Selon les indications, les caractéristiques individuelles du corps du patient, les prothèses peuvent être réalisées sur le principe du remplacement articulaire partiel ou total avec fixation cimentée, non cimentée ou hybride. Des prothèses uniques imitent complètement la mécanique et l'anatomie de l'articulation humaine "native" ou de ses composants individuels. Ils ont la plus grande résistance, les meilleures qualités de rigidité et d'élasticité, une excellente biocompatibilité avec le corps, les tissus biologiques et les fluides environnants. Les implants sont constitués d'alliages métalliques de haute technologie (titane, cobalt-chrome, etc. ). Les constructions complètes durent en moyenne 15 ans ou plus, mais à condition d'une opération idéalement réalisée et d'une rééducation postopératoire.

Avant l'implantation de l'implant, l'articulation osseuse affectée est retirée, les surfaces des os articulaires subissent un traitement chirurgical soigneux et sont préparées pour l'installation de l'endoprothèse.

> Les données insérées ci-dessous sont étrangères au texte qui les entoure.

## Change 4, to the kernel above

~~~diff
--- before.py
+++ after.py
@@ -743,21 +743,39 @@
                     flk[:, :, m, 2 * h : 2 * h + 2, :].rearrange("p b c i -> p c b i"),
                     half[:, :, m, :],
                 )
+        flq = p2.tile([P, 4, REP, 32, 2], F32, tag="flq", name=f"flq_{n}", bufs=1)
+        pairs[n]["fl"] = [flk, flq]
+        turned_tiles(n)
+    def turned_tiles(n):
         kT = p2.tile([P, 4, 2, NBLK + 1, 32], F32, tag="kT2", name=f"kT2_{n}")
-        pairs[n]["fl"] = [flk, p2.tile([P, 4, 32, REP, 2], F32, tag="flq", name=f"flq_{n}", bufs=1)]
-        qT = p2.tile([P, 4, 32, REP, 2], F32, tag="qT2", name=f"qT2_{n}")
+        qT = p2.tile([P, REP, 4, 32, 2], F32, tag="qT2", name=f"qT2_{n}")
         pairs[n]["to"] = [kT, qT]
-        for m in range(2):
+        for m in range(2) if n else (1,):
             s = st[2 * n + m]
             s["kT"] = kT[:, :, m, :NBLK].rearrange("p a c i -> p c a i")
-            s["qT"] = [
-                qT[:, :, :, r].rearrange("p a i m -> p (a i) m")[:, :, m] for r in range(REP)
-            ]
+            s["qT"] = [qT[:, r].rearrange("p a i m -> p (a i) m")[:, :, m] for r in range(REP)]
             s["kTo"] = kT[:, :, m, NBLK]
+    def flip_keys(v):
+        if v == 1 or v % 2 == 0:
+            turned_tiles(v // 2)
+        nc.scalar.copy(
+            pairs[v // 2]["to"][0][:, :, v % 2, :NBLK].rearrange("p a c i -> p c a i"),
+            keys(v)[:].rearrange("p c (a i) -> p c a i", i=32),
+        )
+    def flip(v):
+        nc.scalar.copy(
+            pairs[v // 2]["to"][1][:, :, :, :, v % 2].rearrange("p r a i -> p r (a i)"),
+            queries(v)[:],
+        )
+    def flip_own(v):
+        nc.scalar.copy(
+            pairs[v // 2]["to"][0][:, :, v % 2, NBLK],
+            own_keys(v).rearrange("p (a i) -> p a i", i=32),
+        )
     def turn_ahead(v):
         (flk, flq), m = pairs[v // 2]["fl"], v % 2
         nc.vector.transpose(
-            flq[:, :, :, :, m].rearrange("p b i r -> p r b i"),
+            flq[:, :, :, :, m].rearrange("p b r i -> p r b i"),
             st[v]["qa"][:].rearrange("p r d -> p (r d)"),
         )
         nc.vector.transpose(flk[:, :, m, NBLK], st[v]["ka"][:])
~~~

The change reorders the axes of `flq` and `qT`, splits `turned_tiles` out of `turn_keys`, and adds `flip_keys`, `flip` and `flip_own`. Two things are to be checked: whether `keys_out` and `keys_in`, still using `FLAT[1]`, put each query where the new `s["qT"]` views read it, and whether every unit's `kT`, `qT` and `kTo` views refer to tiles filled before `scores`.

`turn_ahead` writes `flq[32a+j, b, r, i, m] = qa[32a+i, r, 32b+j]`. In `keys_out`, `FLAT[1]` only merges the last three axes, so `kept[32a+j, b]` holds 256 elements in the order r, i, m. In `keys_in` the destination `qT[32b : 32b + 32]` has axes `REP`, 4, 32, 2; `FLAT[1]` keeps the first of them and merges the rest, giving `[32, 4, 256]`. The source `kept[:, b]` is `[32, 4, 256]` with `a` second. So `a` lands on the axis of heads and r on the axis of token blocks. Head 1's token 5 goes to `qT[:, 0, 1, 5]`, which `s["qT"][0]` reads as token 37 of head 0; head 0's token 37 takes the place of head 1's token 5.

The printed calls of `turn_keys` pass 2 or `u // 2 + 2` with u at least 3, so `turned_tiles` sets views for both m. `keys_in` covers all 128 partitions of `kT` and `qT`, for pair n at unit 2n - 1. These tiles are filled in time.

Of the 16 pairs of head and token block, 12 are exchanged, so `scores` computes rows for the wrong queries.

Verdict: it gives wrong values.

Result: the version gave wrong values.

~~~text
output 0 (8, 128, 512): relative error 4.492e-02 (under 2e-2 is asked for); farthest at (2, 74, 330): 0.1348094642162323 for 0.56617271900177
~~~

Si un patient doit recevoir une endoprothèse totale, celle-ci consistera en une réplique artificielle entièrement assemblée d'une articulation de genou saine, comprenant :

  • un élément tibial fixe ou mobile en forme de plateforme sur tige, identique à la forme de la surface osseuse correspondante ;
  • un chausson en polyéthylène ("coussin" de calage), qui est fixé sur le composant tibial ;
  • le composant fémoral est de forme ronde, correspondant à la forme des condyles fémoraux ;
  • élément rotulien (pas toujours installé, seulement en mauvais état de la couche cartilagineuse de la rotule).

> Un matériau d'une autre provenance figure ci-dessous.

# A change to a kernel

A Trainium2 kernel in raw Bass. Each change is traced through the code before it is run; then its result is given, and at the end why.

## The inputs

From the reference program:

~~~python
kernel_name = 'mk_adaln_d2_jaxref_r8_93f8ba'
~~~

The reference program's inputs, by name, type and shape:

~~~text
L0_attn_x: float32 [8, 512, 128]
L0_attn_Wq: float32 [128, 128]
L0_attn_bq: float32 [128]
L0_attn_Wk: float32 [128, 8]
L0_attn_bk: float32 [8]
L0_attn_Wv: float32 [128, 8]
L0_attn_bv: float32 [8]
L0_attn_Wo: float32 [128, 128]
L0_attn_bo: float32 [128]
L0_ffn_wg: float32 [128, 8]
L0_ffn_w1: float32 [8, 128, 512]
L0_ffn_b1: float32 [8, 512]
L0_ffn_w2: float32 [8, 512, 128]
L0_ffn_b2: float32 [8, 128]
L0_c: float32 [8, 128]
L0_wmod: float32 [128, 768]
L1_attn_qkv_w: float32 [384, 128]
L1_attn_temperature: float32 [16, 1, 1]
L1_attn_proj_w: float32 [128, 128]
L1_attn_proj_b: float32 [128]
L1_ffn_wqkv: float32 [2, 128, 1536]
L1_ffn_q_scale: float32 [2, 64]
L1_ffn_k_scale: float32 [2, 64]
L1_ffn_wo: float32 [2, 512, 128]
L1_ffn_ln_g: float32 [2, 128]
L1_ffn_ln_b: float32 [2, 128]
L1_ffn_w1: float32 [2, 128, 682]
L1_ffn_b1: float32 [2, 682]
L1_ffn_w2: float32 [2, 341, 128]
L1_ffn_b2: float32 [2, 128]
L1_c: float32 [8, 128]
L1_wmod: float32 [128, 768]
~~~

Le remplacement partiel (unicondylien) implique un remplacement mini-invasif de seulement la moitié de l'articulation du genou : l'articulation osseuse fémoro-tibiale médiale ou latérale. Après tout type d'endoprothèse, une rééducation complète est effectuée, visant à prévenir les séquelles postopératoires, à restaurer les muscles et les mouvements du membre prothétique. La rééducation après une arthroplastie du genou se poursuit jusqu'à ce que le patient se rétablisse complètement, ce qui prend généralement de 2, 5 à 4 mois.